MORRISSEY: IT'S THE SEALS OR ME
There's not going to be any Morrissey dates in Canada, not while Canada club seals to death. Mozzer ruefully admits his boycott is unlikely to bring Canada to heel:
"I fully realise that the absence of any Morrissey concerts in Canada is unlikely to bring the Canadian economy to its knees, but it is our small protest against this horrific slaughter - which is the largest slaughter of marine animal species found anywhere on the planet," the singer said. "The Canadian Prime Minister says the so-called 'cull' is economically and environmentally justified, but this is untrue.

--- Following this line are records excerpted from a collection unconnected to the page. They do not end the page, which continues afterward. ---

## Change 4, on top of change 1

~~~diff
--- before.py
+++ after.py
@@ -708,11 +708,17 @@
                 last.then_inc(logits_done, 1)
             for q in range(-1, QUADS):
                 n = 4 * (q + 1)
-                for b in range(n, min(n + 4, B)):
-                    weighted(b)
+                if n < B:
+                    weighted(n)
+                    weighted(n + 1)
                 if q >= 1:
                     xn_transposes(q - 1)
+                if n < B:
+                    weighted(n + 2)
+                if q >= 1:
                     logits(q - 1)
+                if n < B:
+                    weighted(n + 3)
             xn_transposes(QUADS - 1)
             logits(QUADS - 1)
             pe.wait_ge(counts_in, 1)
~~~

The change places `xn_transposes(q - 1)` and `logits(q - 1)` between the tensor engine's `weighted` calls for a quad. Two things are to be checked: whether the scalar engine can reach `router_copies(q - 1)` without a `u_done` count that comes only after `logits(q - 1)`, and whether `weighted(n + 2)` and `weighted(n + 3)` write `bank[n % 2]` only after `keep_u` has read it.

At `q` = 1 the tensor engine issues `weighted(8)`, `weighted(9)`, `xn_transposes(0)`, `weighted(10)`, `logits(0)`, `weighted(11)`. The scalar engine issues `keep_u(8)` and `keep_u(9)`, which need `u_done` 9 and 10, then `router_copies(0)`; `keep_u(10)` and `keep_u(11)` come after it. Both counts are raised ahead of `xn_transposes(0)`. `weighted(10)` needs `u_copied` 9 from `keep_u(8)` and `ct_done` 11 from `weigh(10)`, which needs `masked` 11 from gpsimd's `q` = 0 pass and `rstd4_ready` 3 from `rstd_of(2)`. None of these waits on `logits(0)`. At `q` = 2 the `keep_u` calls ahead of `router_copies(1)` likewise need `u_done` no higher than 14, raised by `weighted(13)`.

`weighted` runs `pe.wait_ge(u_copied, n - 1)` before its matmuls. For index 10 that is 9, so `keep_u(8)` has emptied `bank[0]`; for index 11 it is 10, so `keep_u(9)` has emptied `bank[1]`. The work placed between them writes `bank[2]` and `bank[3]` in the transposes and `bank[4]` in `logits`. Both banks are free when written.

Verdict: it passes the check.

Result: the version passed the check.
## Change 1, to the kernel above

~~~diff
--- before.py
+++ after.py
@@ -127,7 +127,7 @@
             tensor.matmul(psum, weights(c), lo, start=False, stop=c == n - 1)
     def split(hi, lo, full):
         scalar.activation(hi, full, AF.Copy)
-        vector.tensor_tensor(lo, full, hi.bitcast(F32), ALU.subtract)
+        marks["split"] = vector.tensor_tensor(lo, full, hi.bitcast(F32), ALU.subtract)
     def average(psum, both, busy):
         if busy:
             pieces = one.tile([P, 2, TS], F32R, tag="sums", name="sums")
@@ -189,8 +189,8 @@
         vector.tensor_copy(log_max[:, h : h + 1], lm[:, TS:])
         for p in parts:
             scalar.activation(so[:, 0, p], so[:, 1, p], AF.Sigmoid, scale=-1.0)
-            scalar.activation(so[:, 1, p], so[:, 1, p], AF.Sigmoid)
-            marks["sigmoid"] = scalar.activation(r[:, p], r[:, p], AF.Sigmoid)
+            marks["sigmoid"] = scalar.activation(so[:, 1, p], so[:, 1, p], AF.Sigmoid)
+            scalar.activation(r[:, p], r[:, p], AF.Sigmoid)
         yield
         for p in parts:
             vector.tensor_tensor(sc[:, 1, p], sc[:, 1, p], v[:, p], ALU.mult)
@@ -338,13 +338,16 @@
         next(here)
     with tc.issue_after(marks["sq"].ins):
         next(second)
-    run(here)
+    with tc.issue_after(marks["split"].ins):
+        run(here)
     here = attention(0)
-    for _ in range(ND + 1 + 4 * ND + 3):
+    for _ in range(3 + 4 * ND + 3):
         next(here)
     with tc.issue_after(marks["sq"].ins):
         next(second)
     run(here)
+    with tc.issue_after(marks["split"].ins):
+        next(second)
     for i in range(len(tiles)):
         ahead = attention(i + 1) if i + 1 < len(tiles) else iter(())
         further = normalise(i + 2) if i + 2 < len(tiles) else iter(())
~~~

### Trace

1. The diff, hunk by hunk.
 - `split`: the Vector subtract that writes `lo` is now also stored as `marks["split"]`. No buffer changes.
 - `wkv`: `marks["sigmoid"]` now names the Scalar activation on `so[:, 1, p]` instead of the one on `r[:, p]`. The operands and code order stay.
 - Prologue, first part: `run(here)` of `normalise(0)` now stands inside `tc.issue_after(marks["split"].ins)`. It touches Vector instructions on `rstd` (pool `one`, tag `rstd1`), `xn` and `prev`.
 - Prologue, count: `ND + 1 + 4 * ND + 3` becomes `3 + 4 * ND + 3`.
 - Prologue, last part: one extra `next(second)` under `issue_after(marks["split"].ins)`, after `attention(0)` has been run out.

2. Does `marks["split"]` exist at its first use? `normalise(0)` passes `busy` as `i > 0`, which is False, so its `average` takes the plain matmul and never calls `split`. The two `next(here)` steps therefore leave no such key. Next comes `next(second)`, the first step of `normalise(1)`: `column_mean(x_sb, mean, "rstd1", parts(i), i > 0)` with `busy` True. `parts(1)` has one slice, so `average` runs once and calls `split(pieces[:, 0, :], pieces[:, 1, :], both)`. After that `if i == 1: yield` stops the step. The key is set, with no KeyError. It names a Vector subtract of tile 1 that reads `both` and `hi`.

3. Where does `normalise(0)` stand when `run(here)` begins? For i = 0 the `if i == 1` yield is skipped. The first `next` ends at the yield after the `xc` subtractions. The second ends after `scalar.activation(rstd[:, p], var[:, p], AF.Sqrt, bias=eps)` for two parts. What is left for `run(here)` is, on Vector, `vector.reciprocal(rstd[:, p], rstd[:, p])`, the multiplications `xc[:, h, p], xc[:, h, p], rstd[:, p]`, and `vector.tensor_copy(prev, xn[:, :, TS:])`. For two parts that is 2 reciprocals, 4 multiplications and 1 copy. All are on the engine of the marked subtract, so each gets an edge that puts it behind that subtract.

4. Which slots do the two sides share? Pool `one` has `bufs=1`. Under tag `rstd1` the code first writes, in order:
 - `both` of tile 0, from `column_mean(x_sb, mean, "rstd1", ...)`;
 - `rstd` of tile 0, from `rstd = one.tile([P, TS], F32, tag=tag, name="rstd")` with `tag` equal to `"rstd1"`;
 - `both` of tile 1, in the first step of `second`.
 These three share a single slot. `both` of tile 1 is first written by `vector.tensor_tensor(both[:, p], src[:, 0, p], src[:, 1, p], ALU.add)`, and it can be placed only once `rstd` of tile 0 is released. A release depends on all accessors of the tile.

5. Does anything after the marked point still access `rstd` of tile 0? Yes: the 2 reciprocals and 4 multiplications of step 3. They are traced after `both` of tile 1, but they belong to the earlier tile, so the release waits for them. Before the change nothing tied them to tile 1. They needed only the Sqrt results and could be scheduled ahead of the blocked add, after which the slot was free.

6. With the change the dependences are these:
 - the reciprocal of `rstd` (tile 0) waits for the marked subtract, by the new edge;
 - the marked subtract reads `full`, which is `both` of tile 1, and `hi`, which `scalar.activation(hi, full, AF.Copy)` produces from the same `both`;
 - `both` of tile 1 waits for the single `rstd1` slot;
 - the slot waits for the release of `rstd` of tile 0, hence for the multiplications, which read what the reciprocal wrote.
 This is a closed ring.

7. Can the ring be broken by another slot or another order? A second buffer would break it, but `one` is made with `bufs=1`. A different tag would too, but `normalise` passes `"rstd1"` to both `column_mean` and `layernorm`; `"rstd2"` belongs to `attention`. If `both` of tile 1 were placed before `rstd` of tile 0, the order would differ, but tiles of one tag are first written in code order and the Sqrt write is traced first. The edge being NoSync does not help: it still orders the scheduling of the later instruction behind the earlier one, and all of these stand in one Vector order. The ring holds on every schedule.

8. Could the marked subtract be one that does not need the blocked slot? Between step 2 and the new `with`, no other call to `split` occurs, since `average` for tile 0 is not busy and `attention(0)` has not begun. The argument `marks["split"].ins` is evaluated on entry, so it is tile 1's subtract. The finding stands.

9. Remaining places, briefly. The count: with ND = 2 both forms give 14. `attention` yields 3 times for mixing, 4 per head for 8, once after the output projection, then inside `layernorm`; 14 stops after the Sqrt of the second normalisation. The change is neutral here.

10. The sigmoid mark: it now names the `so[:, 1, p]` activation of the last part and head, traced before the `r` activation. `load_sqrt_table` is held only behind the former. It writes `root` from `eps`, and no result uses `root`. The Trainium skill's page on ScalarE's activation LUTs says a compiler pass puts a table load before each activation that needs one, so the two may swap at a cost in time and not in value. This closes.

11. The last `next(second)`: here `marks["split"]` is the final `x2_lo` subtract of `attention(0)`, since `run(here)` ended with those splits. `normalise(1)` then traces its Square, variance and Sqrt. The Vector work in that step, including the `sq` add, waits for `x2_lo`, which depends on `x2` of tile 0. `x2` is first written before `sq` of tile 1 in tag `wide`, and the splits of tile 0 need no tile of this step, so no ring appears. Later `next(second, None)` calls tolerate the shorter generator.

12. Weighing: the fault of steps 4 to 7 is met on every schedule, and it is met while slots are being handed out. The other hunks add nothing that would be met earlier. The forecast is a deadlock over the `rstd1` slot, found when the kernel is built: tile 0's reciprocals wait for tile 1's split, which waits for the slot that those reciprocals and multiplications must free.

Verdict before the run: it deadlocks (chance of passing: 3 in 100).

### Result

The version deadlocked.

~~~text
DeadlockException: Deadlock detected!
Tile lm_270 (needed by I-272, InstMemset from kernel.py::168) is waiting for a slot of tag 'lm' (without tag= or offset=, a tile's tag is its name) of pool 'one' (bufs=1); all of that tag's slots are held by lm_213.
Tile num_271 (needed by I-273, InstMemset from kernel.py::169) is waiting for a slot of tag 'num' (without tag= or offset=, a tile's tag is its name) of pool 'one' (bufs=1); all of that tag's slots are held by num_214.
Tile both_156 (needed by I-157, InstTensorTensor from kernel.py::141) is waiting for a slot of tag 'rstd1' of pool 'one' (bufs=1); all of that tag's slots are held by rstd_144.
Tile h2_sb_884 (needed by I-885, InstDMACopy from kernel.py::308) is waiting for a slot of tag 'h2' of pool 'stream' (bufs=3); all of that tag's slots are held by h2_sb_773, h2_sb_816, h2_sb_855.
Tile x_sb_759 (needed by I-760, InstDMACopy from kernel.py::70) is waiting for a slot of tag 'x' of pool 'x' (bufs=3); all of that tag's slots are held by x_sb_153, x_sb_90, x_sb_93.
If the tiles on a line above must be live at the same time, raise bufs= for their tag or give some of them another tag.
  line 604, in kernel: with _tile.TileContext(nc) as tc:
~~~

The Canadian Prime Minister also states that the slaughter is necessary because it provides jobs for local communities, but this is an ignorant reason for allowing such barbaric and cruel slaughter of beings that are denied life simply because somebody somewhere might want to wear their skin. Construction of German gas chambers also provided work for someone - this is not a moral or sound reason for allowing suffering."
Ouch - going a little far to invoke the holocaust in this one, Mozzer: you're not the mayor of London.
Canada have raised the stakes by announcing plans to tomrent a couple of whales, bludgeoning a porpoise and booking Andy Rourke and Mike Joyce to play a state banquet.
1 comment:
Talking about himself in the third person now? We are not amused.